--- Exercise ---
Each line below that holds the word "tenths" counts once. Say how many such lines there are, and no more.

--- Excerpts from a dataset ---
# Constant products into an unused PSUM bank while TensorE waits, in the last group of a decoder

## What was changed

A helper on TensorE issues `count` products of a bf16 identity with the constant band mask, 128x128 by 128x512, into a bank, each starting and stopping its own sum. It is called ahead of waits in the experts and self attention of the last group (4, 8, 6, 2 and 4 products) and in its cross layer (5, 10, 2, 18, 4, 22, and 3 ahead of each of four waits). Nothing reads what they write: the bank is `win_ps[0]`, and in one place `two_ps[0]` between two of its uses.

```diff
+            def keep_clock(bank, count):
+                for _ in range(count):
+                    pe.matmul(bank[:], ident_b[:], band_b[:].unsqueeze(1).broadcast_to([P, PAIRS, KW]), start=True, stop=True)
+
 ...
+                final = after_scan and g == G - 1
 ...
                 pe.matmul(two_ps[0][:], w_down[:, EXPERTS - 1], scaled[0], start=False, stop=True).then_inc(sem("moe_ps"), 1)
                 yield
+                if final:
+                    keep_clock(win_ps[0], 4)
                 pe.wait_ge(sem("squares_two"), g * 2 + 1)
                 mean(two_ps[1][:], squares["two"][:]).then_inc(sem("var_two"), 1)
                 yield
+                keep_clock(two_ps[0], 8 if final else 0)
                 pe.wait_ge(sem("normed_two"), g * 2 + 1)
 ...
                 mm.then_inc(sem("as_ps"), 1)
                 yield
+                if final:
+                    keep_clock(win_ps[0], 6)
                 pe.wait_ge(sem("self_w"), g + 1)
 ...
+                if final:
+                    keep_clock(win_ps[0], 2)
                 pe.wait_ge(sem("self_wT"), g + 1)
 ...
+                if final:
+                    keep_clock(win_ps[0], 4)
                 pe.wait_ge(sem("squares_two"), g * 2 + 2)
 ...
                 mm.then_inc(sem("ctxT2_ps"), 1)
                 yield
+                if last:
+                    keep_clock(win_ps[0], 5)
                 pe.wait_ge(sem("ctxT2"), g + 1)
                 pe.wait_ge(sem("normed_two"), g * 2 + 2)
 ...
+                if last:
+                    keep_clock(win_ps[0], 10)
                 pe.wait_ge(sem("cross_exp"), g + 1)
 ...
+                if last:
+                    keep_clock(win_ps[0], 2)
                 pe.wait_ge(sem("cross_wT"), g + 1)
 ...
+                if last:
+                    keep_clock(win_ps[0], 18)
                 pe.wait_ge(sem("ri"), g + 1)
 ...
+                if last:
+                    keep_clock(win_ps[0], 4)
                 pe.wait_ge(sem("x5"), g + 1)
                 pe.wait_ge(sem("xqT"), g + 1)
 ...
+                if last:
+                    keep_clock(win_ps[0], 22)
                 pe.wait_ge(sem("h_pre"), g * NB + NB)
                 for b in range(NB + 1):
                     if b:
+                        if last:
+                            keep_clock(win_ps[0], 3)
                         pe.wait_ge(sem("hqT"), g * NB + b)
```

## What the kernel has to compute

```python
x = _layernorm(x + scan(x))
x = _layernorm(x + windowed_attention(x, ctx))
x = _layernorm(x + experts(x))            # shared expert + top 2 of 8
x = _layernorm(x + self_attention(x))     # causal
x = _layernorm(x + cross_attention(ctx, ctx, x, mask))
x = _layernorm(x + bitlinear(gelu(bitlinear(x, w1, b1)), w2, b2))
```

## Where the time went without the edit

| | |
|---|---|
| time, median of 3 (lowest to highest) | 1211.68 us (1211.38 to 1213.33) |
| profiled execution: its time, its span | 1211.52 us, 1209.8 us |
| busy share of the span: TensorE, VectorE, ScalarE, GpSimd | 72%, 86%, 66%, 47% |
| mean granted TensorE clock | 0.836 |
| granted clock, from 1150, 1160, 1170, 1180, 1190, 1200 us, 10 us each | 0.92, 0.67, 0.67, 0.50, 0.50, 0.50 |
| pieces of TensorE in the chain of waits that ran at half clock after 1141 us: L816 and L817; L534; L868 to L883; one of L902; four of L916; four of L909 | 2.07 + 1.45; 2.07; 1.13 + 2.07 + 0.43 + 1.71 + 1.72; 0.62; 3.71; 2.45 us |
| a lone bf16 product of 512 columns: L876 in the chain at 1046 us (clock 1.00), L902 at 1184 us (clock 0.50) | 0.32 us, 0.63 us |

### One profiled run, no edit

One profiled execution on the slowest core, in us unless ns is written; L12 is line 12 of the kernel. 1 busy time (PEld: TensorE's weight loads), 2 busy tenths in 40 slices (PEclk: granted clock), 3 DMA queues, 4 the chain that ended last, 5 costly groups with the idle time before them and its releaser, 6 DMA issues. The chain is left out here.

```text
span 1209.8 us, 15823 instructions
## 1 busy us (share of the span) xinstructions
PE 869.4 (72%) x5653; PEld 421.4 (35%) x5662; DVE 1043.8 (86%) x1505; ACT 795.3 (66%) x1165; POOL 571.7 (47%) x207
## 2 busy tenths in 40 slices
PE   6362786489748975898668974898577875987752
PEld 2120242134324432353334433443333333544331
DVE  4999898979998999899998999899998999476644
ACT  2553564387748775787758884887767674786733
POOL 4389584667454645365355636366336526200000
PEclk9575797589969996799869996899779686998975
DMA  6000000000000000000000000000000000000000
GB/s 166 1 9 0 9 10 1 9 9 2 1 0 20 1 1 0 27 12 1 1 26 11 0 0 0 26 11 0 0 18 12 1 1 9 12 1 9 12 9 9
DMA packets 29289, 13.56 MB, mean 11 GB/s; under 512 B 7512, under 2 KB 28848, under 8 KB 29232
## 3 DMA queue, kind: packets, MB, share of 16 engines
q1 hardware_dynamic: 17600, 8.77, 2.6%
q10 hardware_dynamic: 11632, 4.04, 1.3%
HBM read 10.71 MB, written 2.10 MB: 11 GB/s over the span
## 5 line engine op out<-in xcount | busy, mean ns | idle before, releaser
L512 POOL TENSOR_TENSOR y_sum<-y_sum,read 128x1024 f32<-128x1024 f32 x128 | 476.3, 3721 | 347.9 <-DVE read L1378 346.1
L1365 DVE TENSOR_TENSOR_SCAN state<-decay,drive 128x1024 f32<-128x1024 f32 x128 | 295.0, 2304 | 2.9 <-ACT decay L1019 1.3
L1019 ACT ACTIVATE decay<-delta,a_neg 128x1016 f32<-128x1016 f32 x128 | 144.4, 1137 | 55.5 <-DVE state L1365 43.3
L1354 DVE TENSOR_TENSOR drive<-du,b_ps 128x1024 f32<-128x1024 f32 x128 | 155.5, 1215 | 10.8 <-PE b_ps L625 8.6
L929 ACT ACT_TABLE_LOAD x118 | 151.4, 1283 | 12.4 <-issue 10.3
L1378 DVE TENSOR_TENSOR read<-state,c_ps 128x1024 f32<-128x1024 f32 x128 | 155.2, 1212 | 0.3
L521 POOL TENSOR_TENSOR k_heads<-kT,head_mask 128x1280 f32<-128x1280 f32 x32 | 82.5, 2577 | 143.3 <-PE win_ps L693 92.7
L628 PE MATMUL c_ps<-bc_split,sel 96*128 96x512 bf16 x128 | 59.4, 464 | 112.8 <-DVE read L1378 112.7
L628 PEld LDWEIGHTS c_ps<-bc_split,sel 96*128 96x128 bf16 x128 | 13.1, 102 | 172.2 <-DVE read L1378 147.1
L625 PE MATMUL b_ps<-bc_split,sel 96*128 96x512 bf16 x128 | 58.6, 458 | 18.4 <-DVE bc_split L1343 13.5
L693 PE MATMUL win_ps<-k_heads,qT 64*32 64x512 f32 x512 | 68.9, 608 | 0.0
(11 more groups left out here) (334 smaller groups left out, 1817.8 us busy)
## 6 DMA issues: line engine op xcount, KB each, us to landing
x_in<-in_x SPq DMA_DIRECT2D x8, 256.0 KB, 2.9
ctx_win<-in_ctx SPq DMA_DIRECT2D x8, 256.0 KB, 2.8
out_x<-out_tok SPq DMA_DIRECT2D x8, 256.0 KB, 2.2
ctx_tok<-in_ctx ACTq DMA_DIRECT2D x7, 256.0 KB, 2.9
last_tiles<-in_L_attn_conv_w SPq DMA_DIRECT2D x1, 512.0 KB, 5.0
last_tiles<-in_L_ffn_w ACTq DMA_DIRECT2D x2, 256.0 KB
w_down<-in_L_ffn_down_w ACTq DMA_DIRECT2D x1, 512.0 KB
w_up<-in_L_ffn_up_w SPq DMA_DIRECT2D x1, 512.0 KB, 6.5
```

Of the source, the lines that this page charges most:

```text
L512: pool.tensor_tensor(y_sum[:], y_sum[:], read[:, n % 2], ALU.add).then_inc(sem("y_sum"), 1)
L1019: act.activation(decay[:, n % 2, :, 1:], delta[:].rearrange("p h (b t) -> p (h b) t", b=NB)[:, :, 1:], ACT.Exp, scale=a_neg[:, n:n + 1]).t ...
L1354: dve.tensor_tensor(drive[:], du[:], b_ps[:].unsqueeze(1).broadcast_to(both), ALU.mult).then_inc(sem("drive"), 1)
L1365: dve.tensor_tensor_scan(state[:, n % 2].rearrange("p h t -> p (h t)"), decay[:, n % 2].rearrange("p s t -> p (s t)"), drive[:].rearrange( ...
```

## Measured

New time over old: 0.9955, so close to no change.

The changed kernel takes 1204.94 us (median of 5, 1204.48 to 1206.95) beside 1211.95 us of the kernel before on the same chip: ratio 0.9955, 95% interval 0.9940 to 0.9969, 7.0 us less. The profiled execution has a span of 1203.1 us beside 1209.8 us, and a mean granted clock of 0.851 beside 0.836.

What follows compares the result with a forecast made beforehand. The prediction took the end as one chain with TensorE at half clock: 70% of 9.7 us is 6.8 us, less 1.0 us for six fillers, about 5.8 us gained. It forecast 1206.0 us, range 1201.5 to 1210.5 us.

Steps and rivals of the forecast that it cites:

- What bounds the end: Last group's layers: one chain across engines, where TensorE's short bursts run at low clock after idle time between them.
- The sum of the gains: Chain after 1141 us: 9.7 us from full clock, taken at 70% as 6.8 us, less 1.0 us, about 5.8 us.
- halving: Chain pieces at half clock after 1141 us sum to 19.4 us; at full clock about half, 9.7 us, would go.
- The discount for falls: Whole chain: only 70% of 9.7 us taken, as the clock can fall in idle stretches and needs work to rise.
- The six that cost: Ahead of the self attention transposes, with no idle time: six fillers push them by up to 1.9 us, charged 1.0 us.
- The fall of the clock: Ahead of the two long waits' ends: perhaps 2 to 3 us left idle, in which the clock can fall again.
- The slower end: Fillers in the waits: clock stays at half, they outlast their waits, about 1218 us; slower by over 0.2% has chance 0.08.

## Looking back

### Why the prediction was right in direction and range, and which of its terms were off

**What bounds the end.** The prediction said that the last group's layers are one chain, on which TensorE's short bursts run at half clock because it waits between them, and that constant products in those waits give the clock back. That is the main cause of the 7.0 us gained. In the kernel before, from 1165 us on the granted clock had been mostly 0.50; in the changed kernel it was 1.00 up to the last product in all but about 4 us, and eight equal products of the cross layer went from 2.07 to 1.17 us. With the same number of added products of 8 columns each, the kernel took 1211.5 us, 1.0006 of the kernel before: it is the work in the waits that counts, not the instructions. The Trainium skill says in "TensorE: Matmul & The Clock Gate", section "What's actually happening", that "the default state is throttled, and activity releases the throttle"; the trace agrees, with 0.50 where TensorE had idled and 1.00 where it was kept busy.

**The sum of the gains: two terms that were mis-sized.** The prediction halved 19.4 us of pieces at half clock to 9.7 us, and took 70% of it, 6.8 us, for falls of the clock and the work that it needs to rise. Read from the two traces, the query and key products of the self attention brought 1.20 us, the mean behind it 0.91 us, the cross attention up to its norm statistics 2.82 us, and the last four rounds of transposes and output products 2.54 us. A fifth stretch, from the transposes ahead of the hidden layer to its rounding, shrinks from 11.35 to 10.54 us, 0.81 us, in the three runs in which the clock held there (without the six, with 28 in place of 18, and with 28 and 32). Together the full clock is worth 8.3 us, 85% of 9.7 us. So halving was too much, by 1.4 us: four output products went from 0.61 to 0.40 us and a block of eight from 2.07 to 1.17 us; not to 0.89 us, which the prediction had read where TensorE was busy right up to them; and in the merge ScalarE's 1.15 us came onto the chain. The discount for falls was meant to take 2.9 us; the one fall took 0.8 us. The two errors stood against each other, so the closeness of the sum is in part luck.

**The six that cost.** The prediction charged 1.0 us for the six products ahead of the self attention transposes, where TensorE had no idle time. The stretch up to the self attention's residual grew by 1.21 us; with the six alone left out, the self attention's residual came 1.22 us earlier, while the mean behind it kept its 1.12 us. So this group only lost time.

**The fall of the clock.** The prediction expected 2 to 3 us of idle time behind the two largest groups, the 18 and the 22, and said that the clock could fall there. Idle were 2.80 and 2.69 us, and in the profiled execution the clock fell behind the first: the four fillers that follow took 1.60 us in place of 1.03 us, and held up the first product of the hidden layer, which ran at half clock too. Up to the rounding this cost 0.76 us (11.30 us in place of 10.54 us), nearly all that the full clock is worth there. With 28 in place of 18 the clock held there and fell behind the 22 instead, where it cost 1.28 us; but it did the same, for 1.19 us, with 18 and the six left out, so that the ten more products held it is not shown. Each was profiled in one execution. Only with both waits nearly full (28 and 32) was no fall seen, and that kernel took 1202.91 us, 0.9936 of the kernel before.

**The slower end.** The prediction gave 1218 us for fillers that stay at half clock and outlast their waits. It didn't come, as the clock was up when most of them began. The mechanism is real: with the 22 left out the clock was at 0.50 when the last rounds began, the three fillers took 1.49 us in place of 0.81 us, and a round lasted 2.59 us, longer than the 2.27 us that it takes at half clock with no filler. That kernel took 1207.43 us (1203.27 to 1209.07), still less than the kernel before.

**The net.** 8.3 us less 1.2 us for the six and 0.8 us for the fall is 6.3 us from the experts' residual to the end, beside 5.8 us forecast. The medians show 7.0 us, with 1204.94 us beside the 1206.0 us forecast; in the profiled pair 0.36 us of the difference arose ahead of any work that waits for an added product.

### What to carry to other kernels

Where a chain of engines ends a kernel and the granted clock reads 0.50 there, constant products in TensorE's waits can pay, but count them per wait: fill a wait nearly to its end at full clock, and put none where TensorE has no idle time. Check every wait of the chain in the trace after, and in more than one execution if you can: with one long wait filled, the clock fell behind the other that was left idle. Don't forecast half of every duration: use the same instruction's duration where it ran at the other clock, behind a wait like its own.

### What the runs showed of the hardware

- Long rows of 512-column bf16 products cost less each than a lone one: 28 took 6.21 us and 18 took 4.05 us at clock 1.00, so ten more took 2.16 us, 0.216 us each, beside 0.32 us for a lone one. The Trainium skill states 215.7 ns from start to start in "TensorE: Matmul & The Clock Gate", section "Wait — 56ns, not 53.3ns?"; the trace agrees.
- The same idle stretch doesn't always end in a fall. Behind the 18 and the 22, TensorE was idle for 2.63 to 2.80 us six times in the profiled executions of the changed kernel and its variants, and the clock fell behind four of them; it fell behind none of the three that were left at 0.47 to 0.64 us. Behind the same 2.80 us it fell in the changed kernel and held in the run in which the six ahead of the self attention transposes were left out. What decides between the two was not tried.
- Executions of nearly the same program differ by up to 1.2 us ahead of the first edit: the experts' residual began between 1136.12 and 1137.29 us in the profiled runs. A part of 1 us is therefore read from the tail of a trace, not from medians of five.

--- Answer space ---
2